Being in routine was a luxury, one that came and went, and will probably continue to come and go as long as I live. What left me, rather troublingly, was my internal A-game, and not in an instant, but gradually over time, as one day after another turned into death by a thousand cuts. Each day the reasoning had been the same, “Oh it’s fine, you’ve a lot to do today, you’re moving house, it’s not important right now, prioritise this process, etc. etc.” Piece by precious piece, I allowed my core to weaken, whilst simultaneously taking on more strain externally than I’d been through since I’d been in the army, over a decade before. But rest assured that my purpose here isn’t defeatism, but hope. Sometimes things have to burn down to their very ashes before the phoenix can rise anew. 

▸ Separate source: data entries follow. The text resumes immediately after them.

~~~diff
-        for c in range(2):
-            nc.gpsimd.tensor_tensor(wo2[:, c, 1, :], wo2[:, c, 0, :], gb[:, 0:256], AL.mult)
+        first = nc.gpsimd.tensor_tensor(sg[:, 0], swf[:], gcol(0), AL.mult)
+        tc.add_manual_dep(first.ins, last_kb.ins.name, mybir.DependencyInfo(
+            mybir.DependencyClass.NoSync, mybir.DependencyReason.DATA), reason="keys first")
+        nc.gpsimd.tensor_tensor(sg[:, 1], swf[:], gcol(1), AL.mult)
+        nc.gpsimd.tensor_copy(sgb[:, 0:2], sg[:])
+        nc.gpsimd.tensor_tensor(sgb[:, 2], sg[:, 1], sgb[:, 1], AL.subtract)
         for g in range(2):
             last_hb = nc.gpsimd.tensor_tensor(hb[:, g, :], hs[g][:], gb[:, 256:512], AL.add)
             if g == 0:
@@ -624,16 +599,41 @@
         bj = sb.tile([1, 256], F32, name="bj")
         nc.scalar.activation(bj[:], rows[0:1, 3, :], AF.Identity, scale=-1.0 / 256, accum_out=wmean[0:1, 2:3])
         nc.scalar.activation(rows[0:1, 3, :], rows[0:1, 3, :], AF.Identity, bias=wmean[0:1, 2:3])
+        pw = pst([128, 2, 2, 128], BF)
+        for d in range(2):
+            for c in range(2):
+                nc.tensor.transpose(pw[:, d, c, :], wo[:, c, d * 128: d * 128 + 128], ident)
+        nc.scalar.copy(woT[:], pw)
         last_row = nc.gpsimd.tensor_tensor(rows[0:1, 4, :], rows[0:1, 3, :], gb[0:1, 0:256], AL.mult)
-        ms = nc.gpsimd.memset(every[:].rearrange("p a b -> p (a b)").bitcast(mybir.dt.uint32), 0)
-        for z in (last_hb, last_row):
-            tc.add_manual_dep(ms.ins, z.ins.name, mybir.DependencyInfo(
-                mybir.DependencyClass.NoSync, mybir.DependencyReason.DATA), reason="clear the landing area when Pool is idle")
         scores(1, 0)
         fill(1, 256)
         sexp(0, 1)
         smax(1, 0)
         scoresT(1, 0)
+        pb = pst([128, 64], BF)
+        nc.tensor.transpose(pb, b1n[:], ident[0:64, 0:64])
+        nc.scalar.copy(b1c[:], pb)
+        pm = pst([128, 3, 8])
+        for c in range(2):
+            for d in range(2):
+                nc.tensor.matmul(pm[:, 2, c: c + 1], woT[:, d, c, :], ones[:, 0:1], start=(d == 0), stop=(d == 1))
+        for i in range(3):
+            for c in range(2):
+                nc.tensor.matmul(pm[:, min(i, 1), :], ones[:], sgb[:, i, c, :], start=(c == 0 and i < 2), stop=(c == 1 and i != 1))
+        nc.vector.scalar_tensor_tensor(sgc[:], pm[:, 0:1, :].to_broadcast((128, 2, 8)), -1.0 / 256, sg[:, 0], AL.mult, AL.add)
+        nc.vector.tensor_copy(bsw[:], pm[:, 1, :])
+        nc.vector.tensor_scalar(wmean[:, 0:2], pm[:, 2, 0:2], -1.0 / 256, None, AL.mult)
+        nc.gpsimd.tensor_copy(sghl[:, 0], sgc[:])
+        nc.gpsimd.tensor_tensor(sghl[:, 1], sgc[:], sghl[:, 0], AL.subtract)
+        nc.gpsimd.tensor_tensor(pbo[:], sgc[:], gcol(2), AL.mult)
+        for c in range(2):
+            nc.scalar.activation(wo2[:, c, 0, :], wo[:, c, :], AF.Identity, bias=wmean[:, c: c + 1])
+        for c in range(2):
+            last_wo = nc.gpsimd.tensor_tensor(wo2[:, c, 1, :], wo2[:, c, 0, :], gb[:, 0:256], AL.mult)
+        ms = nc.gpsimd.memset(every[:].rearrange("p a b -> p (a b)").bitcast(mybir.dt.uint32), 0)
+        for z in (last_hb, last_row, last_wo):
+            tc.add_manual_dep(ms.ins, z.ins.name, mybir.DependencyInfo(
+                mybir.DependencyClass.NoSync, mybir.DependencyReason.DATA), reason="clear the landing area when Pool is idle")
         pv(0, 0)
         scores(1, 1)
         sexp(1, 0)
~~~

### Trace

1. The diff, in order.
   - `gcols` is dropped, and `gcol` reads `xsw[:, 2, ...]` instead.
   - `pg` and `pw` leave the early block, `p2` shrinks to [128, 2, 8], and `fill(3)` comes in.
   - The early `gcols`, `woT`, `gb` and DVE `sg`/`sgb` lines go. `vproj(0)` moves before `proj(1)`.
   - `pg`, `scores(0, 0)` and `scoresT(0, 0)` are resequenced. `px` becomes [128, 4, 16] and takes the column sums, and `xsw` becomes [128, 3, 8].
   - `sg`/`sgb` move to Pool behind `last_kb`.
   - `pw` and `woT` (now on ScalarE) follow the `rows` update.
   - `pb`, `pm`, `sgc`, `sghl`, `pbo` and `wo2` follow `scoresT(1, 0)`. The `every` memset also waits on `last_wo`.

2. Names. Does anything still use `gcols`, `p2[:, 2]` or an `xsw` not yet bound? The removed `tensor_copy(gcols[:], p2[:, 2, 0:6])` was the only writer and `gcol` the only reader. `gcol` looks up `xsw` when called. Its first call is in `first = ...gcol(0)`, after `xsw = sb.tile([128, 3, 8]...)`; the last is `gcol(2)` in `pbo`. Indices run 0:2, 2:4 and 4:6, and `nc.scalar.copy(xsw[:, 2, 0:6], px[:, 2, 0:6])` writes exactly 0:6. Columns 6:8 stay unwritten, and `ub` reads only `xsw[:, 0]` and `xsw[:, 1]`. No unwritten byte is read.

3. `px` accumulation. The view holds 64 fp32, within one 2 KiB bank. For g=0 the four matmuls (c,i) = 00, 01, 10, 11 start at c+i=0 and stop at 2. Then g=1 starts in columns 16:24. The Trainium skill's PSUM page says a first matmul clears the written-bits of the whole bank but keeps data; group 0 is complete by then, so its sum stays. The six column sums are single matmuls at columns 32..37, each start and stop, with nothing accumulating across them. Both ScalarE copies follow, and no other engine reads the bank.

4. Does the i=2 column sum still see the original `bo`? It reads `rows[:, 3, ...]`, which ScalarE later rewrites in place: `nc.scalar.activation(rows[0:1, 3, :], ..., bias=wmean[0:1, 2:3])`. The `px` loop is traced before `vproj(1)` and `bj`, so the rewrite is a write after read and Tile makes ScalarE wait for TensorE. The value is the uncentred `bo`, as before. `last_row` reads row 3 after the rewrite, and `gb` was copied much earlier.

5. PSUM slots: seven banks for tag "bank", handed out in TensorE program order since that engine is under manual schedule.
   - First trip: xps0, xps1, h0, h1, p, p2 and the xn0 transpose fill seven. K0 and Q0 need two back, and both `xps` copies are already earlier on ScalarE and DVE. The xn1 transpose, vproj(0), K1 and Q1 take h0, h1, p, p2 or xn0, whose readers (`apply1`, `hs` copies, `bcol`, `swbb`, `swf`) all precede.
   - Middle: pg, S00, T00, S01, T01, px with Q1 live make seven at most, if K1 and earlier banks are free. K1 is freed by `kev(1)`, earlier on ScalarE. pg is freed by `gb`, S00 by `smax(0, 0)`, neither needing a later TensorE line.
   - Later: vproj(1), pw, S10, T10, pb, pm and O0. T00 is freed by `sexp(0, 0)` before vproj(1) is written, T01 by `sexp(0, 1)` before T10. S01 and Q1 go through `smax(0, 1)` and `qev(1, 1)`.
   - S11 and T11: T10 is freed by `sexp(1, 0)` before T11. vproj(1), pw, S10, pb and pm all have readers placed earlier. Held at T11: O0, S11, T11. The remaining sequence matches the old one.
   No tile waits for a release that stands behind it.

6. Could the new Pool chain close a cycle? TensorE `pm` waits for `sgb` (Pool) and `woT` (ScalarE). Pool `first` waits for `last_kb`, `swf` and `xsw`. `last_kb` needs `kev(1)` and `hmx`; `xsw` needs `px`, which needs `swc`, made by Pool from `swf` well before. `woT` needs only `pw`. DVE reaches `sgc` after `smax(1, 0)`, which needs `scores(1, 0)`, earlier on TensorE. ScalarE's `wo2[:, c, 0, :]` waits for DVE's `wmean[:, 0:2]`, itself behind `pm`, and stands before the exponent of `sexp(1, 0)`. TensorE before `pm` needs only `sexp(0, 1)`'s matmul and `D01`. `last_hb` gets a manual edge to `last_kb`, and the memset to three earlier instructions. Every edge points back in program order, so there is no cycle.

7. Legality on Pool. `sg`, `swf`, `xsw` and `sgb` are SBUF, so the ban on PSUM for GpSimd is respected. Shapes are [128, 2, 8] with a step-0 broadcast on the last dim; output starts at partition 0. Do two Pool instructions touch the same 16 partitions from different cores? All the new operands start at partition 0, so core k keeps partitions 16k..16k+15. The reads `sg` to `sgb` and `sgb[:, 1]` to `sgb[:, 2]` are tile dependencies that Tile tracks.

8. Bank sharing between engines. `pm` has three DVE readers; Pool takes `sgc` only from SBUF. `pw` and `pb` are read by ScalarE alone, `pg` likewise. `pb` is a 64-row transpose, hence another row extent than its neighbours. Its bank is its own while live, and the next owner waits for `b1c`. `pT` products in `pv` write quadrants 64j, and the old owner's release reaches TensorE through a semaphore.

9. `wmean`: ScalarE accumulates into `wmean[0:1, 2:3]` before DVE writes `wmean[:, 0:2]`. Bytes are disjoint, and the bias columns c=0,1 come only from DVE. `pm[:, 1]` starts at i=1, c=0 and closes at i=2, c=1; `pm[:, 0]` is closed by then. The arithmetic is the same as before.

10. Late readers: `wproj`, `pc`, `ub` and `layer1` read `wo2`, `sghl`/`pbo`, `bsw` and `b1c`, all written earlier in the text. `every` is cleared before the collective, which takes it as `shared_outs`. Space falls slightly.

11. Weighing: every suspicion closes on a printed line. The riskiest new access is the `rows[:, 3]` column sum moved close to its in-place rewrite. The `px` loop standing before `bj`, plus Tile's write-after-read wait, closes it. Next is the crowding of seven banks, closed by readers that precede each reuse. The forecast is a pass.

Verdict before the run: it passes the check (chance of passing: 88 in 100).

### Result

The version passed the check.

As a yogi with a strong, regular practice, I had fallen into an invisible trap. I’d started to identify with practice in a very specific way - my body tuned to a certain degree, my mind functioning at a certain level. And when I couldn’t stick to my ideal routine, I nonchalantly let it drop away, one day at a time. I had let rigidity creep into my life, and the more rigid something is, the easier it is to snap. Yoga had lapsed into an external expression of myself, not an internal one, and I realised with no small amount of shame that I had been tested quite lightly, and had come up wanting. Not because I couldn’t practice during the last few months, but because I had forgotten to be thankful for that luxury. If I couldn’t have it all, exactly as I wanted it, then I petulantly rejected it altogether. It wasn’t anger or frustration that had lit the fire again that rainy night in Calais, but the tantalising proximity to being home - the forethought of how thankful I would be when I was in my own space home once more, my own space, my own body, back in alignment with myself. When I could just be, even for a few minutes. I longed to be home, to feel union, to feel “yoga”. And I would bloody well fight to have that back.

A couple of weeks later, I was on my final flight back to England. Unusually for me, I’d booked a window seat - I’m normally an aisle guy - so I could look out and soak up the significance of this last journey home. As I stared out of the window, down onto the ancient battlefields of northern France, it struck me that I literally had nothing behind me. No things. All that was left of all the structures and patterns of seven years of living in Switzerland was… my feelings. With brutal clarity, it struck me that this is all I ever had, and all I would ever have, and that practice is simply the deliberate effort to curate this great fuzzy ball of now-ness we call a life. It’s almost laughable, how sucked-in by ideas of the past or the future we can sometimes get - or rather, how sucked-out of the present. To paraphrase Alan Watts: the seriousness with which we approach life is the only thing we have the power to regulate. The sooner we accept that, the sooner we can pick ourselves up, dust ourselves off, and begin again. 

What a joy it is to be able to do so, and what a privilege it is to have the physical capability to return to practice. Ready player one.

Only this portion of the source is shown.